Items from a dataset
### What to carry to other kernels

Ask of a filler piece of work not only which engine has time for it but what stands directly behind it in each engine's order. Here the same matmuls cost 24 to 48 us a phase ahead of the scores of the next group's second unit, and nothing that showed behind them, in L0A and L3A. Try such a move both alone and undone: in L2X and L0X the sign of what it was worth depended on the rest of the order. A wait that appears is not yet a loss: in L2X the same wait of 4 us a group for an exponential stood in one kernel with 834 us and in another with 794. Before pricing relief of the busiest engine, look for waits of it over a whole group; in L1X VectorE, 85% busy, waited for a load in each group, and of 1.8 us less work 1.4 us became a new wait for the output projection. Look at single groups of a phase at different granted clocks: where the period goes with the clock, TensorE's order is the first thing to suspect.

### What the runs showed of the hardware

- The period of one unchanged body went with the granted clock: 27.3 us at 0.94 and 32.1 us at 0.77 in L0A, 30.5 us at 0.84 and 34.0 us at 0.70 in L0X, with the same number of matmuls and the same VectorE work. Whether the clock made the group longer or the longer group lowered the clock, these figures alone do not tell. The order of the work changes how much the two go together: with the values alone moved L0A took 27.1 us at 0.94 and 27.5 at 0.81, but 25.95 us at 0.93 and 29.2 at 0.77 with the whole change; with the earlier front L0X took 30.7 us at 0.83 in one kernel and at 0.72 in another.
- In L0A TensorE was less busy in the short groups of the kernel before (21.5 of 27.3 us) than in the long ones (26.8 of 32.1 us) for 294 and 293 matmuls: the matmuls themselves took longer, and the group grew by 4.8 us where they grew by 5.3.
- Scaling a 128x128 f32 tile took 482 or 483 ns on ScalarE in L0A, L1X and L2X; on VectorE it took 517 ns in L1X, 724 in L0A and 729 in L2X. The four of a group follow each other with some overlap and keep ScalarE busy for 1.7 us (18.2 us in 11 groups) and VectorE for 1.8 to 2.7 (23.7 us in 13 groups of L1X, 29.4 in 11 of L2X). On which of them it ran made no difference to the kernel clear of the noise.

---

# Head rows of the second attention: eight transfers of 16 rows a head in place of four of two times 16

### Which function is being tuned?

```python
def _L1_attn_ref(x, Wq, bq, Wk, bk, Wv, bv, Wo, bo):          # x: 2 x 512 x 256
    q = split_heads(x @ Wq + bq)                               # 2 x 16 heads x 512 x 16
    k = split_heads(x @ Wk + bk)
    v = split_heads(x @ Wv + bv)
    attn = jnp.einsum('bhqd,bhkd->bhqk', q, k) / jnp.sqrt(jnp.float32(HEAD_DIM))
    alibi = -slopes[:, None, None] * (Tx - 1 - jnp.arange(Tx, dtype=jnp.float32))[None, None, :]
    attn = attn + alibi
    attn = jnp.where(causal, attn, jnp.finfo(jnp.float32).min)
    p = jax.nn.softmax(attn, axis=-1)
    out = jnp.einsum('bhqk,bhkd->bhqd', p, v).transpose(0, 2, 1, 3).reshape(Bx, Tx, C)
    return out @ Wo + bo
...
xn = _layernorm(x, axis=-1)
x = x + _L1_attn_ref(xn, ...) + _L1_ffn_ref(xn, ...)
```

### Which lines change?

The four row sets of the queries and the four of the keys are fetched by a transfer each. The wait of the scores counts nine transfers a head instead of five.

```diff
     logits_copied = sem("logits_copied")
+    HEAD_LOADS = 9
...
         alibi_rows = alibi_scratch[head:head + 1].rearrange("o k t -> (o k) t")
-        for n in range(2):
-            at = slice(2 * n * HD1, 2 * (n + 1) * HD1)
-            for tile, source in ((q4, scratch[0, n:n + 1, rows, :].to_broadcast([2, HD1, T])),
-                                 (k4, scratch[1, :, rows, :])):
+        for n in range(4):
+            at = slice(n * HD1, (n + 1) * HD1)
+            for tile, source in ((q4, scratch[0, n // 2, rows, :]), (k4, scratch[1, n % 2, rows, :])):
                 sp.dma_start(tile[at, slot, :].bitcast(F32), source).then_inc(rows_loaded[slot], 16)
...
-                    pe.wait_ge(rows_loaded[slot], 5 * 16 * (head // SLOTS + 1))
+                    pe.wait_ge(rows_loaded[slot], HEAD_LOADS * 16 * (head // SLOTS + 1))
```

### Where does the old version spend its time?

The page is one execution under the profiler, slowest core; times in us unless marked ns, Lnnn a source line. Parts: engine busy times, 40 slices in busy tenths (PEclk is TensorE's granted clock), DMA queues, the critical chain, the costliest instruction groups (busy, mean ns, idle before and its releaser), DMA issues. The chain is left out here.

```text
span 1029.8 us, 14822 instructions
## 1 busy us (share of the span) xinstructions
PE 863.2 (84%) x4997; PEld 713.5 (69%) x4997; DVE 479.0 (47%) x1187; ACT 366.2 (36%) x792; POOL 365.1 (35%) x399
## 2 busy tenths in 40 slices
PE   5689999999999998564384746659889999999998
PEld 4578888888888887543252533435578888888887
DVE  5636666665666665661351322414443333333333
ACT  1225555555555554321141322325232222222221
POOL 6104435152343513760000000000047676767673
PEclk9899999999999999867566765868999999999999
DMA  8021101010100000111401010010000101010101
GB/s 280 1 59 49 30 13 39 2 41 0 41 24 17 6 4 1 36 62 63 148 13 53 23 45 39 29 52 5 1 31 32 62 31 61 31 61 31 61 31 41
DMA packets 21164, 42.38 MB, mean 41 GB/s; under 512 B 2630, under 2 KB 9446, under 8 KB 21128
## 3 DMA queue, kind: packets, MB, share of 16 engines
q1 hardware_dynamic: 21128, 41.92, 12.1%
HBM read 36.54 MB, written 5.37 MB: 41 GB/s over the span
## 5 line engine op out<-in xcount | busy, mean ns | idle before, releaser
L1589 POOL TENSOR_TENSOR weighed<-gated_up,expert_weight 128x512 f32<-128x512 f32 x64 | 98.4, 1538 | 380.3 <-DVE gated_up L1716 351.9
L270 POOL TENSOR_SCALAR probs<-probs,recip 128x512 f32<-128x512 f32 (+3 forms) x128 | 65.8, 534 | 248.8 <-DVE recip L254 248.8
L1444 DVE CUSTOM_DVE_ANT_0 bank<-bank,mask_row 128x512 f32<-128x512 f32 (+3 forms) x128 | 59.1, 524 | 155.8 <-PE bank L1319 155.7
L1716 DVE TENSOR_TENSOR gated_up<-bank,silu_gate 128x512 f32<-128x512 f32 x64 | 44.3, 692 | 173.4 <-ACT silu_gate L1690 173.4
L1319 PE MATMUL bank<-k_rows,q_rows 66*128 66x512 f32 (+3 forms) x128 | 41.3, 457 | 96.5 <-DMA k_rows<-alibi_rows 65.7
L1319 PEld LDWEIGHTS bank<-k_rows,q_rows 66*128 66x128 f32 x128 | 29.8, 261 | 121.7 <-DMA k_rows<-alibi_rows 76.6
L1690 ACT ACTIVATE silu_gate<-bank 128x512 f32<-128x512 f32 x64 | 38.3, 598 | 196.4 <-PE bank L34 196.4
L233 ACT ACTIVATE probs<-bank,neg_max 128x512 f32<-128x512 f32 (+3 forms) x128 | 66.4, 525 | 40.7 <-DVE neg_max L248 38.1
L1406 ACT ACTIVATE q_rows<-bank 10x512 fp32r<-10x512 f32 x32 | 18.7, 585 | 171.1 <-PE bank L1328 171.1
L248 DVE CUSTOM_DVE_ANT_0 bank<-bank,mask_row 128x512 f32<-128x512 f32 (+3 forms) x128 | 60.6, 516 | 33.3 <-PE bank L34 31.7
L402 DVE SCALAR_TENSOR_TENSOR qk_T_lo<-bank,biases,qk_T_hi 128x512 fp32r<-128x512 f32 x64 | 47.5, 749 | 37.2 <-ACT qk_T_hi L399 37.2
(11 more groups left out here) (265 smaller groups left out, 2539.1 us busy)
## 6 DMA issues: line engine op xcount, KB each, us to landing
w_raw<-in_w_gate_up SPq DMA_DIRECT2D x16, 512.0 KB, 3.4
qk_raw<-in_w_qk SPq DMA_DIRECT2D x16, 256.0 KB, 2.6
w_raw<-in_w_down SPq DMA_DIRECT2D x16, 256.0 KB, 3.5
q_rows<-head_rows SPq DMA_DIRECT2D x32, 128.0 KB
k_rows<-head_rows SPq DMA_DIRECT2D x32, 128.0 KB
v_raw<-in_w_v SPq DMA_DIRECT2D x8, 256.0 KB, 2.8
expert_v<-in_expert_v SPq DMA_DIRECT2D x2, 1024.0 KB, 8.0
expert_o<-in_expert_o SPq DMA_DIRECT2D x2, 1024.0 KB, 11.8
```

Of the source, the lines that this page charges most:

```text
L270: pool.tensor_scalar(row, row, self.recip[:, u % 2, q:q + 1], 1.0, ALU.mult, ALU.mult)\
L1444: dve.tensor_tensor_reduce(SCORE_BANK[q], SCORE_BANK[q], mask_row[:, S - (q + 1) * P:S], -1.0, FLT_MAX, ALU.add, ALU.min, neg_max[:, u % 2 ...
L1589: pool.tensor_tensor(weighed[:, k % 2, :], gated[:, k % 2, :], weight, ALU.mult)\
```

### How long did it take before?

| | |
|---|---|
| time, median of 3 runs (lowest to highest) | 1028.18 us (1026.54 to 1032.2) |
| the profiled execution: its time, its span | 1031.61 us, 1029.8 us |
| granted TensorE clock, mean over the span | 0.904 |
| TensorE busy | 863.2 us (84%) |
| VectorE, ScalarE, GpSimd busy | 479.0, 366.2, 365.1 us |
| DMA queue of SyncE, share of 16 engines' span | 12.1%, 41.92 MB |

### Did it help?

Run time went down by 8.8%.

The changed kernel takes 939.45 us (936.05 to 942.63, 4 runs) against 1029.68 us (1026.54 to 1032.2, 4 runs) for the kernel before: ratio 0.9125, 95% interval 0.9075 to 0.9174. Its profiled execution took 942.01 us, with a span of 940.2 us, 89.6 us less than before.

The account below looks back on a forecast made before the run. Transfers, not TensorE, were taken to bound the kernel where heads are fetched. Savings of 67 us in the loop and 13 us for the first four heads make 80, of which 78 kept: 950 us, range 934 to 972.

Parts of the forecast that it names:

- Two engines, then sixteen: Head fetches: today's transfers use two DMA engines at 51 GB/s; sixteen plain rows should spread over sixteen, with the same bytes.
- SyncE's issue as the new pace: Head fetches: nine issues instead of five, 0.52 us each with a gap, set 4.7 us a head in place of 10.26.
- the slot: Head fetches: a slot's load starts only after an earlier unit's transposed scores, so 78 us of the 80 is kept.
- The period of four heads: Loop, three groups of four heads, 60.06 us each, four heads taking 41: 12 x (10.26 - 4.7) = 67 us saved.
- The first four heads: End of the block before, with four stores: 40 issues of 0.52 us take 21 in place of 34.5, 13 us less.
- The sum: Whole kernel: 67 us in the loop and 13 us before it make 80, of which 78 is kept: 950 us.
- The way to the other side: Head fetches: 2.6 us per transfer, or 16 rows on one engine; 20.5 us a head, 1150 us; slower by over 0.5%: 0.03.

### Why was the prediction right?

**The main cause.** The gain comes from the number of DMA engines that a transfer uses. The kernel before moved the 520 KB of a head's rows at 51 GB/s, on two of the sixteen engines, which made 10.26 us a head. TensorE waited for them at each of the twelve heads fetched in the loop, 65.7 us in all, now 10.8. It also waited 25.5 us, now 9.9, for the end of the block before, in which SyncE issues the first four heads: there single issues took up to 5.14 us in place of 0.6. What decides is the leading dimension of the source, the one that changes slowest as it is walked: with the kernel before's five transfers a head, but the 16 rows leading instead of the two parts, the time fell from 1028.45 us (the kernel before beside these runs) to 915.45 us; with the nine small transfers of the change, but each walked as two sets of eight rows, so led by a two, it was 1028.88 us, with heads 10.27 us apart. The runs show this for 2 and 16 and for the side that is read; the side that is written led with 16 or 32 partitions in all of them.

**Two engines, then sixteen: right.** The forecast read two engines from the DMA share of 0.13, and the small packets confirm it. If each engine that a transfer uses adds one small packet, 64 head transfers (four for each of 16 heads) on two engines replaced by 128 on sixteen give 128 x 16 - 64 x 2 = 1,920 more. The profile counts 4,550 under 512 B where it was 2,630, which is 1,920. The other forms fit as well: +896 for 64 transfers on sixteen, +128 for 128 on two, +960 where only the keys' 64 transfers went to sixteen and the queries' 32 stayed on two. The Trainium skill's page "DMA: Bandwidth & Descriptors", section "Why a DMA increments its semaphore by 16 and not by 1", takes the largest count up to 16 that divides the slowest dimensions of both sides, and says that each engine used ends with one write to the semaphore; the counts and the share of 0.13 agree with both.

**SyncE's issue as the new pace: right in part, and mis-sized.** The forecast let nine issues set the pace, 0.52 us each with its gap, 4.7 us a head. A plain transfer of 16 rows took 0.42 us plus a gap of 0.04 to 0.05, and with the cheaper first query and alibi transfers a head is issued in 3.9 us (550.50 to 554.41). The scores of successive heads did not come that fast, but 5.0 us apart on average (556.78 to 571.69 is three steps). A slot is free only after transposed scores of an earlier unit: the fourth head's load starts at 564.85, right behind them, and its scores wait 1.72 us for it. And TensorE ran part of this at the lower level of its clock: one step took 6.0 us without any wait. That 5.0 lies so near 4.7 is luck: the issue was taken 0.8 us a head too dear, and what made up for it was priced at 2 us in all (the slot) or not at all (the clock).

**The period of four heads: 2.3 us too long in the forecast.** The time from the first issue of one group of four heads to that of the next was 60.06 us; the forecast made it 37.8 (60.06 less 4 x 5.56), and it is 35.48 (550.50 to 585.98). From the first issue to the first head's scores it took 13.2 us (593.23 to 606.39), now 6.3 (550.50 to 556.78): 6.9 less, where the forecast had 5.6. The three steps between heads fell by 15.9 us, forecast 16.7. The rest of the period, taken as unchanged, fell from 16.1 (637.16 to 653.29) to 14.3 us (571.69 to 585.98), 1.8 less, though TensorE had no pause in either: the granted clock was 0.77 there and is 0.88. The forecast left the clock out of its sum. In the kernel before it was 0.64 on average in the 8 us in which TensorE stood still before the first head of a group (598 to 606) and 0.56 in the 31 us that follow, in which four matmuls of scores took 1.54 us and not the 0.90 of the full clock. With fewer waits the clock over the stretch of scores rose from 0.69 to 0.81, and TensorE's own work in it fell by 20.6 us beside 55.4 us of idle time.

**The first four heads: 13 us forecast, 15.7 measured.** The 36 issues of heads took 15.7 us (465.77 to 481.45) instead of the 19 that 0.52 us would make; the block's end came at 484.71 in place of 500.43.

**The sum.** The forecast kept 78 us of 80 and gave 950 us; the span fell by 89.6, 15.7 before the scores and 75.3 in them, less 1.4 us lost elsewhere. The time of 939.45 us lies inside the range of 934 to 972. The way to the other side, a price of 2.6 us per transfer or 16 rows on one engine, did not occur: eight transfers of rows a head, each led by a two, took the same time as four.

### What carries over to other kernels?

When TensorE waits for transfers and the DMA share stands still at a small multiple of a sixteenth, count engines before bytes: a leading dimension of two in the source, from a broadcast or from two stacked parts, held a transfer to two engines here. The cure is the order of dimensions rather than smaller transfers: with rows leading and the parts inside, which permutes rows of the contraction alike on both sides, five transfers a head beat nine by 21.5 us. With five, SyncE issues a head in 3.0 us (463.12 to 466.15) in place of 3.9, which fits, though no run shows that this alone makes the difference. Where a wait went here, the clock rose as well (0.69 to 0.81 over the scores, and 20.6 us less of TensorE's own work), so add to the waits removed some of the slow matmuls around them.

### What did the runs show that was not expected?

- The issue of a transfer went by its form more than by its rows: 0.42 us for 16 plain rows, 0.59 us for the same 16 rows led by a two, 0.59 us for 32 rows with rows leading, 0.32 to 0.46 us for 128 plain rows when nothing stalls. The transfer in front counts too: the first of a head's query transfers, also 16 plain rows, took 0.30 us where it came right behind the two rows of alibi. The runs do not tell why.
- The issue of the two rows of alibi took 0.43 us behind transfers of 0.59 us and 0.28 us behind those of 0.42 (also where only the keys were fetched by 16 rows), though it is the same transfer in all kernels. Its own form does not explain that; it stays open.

Assignment
From the records above, print only the lines between the one holding "- The way to" and the one holding "### Why was the prediction right?", inclusive, exactly as they stand.

Result of this task
- The way to the other side: Head fetches: 2.6 us per transfer, or 16 rows on one engine; 20.5 us a head, 1150 us; slower by over 0.5%: 0.03.

### Why was the prediction right?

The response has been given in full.